TOKYO -- The aluminum sector has undergone significant change as the U.S.-triggered trade war shakes global markets, easing Asia's supply-demand balance and sending prices for the metal lower in the region.
U.S. imports of the metal decreased 10% in the January-August period from a year earlier due to sanctions imposed by President Donald Trump, driving U.S. aluminum prices up.
With global production topping 60 million tons per year, aluminum is now the leading nonferrous metal of commerce. Demand for aluminum has been growing in recent years due in part to increased use by automakers competing to produce lighter cars.

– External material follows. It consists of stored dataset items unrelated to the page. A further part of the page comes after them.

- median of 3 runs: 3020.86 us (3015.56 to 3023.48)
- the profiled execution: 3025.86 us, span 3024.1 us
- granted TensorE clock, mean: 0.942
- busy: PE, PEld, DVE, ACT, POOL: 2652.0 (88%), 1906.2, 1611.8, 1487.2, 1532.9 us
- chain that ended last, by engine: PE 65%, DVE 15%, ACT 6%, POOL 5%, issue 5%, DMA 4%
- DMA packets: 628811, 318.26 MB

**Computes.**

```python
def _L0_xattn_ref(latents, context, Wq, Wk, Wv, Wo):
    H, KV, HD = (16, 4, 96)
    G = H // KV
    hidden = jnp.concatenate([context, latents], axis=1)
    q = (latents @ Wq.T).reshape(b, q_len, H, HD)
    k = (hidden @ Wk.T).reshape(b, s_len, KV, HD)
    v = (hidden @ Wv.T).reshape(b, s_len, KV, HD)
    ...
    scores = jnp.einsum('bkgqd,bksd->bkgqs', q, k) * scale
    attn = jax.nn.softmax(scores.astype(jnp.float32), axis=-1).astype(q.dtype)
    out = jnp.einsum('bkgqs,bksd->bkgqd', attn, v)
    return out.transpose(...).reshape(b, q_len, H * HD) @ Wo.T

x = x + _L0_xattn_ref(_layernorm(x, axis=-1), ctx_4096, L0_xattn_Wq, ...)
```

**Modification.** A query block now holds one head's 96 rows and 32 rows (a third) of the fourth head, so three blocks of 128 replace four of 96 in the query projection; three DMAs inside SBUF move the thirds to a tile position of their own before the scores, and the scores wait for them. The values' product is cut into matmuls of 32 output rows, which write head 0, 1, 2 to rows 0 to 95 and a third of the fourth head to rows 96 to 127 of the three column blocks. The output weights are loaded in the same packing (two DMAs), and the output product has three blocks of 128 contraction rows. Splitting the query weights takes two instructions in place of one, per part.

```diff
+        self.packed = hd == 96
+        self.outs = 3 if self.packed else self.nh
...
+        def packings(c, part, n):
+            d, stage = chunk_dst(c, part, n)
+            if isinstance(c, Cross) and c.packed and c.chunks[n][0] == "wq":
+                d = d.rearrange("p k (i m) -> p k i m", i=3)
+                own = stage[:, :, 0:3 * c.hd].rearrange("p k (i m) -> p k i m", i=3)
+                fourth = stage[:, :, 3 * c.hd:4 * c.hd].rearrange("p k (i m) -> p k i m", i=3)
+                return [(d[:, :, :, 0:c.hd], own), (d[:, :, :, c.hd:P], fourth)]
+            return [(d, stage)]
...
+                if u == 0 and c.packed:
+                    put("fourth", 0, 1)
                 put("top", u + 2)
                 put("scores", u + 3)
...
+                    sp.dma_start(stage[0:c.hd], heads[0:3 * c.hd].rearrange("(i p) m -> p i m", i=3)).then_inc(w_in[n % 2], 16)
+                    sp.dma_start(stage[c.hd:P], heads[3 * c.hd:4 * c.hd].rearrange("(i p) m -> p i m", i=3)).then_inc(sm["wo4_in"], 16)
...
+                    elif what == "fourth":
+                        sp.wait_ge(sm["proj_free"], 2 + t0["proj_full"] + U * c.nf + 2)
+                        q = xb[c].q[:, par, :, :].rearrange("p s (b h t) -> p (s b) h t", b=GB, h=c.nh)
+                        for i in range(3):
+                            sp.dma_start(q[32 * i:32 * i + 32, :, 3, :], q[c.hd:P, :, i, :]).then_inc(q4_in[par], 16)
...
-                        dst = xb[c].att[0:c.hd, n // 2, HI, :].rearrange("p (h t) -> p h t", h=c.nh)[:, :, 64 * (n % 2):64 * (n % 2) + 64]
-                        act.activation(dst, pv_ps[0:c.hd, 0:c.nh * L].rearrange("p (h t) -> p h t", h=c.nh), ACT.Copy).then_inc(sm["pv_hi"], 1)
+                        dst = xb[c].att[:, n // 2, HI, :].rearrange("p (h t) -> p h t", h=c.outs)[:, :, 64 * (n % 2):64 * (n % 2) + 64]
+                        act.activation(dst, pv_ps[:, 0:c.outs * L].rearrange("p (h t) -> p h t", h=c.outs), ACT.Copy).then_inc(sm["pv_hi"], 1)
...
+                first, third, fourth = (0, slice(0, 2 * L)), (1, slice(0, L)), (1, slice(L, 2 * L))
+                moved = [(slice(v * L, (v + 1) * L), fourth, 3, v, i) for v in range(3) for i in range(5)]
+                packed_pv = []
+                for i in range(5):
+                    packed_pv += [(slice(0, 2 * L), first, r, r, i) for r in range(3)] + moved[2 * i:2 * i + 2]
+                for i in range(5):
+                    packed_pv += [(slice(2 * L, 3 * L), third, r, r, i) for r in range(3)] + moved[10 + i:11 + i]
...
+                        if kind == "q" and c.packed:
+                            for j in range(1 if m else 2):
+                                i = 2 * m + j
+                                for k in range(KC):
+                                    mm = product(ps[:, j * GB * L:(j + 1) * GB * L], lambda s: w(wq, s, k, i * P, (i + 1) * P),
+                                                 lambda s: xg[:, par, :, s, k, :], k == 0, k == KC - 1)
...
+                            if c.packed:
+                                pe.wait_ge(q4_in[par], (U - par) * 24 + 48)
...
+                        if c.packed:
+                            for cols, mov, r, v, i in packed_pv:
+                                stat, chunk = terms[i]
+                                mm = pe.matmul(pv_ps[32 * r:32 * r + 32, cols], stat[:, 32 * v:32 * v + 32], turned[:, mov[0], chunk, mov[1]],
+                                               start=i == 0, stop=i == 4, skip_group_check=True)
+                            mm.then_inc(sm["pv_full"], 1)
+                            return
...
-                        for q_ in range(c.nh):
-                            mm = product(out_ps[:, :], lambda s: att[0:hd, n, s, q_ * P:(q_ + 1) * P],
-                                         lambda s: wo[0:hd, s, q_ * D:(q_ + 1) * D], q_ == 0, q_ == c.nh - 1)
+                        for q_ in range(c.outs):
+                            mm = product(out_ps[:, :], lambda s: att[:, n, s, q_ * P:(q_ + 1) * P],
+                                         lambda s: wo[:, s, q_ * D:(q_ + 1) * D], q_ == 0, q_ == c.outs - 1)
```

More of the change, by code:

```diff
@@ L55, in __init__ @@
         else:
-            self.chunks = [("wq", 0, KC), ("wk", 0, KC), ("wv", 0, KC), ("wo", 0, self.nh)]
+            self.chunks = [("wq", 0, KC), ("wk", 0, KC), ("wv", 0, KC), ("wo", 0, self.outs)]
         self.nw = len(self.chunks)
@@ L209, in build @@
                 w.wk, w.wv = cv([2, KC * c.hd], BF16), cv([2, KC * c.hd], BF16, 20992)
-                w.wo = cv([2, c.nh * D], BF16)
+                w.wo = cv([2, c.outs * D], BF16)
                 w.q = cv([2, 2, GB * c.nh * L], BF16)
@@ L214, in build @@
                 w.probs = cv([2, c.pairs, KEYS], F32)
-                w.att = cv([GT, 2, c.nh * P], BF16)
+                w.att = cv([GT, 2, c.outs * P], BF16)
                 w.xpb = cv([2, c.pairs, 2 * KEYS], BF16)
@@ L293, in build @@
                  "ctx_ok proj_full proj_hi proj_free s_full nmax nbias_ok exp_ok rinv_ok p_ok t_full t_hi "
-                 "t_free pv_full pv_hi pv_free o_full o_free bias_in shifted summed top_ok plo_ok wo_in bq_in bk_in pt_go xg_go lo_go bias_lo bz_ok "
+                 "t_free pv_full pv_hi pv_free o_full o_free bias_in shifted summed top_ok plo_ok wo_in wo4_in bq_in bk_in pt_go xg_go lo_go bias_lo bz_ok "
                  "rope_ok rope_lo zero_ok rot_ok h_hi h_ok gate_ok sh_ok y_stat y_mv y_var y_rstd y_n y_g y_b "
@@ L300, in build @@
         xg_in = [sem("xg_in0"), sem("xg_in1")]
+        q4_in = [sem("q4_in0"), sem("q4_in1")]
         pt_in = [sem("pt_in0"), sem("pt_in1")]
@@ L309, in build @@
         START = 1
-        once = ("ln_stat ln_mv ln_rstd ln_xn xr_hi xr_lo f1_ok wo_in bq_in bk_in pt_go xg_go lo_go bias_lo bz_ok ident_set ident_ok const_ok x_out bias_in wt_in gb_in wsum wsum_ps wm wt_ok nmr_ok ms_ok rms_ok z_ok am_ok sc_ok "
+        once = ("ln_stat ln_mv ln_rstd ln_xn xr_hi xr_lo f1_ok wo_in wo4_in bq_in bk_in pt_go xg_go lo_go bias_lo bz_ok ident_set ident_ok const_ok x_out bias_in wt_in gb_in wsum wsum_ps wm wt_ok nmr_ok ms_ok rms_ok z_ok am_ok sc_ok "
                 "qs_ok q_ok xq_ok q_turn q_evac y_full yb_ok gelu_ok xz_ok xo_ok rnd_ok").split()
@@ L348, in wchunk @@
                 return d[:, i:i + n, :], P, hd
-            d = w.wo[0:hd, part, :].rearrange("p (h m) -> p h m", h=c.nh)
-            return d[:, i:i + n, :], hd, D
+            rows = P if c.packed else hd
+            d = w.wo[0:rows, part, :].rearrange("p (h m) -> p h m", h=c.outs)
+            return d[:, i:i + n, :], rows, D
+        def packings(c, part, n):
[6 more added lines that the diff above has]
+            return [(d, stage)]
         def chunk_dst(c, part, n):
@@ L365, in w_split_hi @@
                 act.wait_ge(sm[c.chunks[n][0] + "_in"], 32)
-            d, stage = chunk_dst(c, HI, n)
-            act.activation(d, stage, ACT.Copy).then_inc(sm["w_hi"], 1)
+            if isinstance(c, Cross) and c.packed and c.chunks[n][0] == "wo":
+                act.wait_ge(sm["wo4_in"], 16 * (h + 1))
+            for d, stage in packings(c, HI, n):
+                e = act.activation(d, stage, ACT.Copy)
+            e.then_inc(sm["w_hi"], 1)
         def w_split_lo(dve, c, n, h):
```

The U.S. -- the world's second-largest consumer of the metal after China -- imposed a 10% tariff on aluminum imports from Canada and other suppliers from March till June on the grounds of national security. Moreover, the Trump administration in April slapped sanctions on Russia's aluminum giant Rusal, which accounts for about 10% of global aluminum production.
Although the sanctions were lifted, an official at a Japanese trading house said, "We do business based on the assumption that there is no Russian [aluminum]."
U.S. aluminum imports have continued to slump. According to the U.S. Geological Survey, imports of aluminum materials in the first eight months of 2018 -- excluding scrap -- totaled 3.85 million tons, a year-on-year decrease of 440,000 tons.
Reflecting the shortage, prices in the U.S. have risen considerably. In late October, spot prices for aluminum ingots on an ex-works basis stood at around $2,400 per ton, up roughly 3% from a year earlier.
Aluminum producers are reaping the benefits. Leading U.S. aluminum producer Alcoa logged a 14% year-on-year revenue gain in the July-September quarter. But heavy users of aluminum, such as Coca-Cola, have had to raise prices to cover the increased cost of the metal.
America's sources of aluminum have also changed. Procurement from Canada, the U.S.'s biggest supplier, decreased 13% to 1.66 million tons, while purchases from the second- and third-largest suppliers -- the United Arab Emirates and Russia -- declined 15% and 40% to 410,000 and 280,000 tons, respectively.
The shortage has forced the U.S. to look for other suppliers. India, for example, moved up from eighth place to fifth, boosting its exports by more than 50% to 160,000 tons. Although France and Japan are still only minor suppliers, they posted gains of 70% and 40%, respectively.
The U.S. appears to be increasing imports of finished and half-finished products with high added-value items from countries not subject to tariffs.
In Asia, meanwhile, the supply-demand balance for aluminum ingots has loosened, pushing prices down in Japan. Premiums for aluminum shipments to Japan in the October-December period dropped 22% from the previous quarter to a one-year low. In late October, spot prices for aluminum ingots came to around $2,050 per ton, nearly 10% lower than in the U.S.
Aluminum tends to remain mainly in Asia's emerging economies as a result of the U.S.-China trade war. With price competitiveness reinforced by depreciating currencies, exporters are turning to Japan, which is geographically closer than the U.S. and has solid demand for aluminum from makers of autos and home appliances.
Japan's imports of aluminum ingots in the January-September period was nearly unchanged from a year earlier, according to data released by the Finance Ministry. While imports from Russia slipped 20%, those from India and Indonesia soared more than twofold and 1.5 times, respectively.
Aluminum exports from China to the U.S. decreased due to the trade war but those to other markets increased. In the first 10 months of 2018, China boosted exports of aluminum materials by 20% thanks partly to the yuan's depreciation.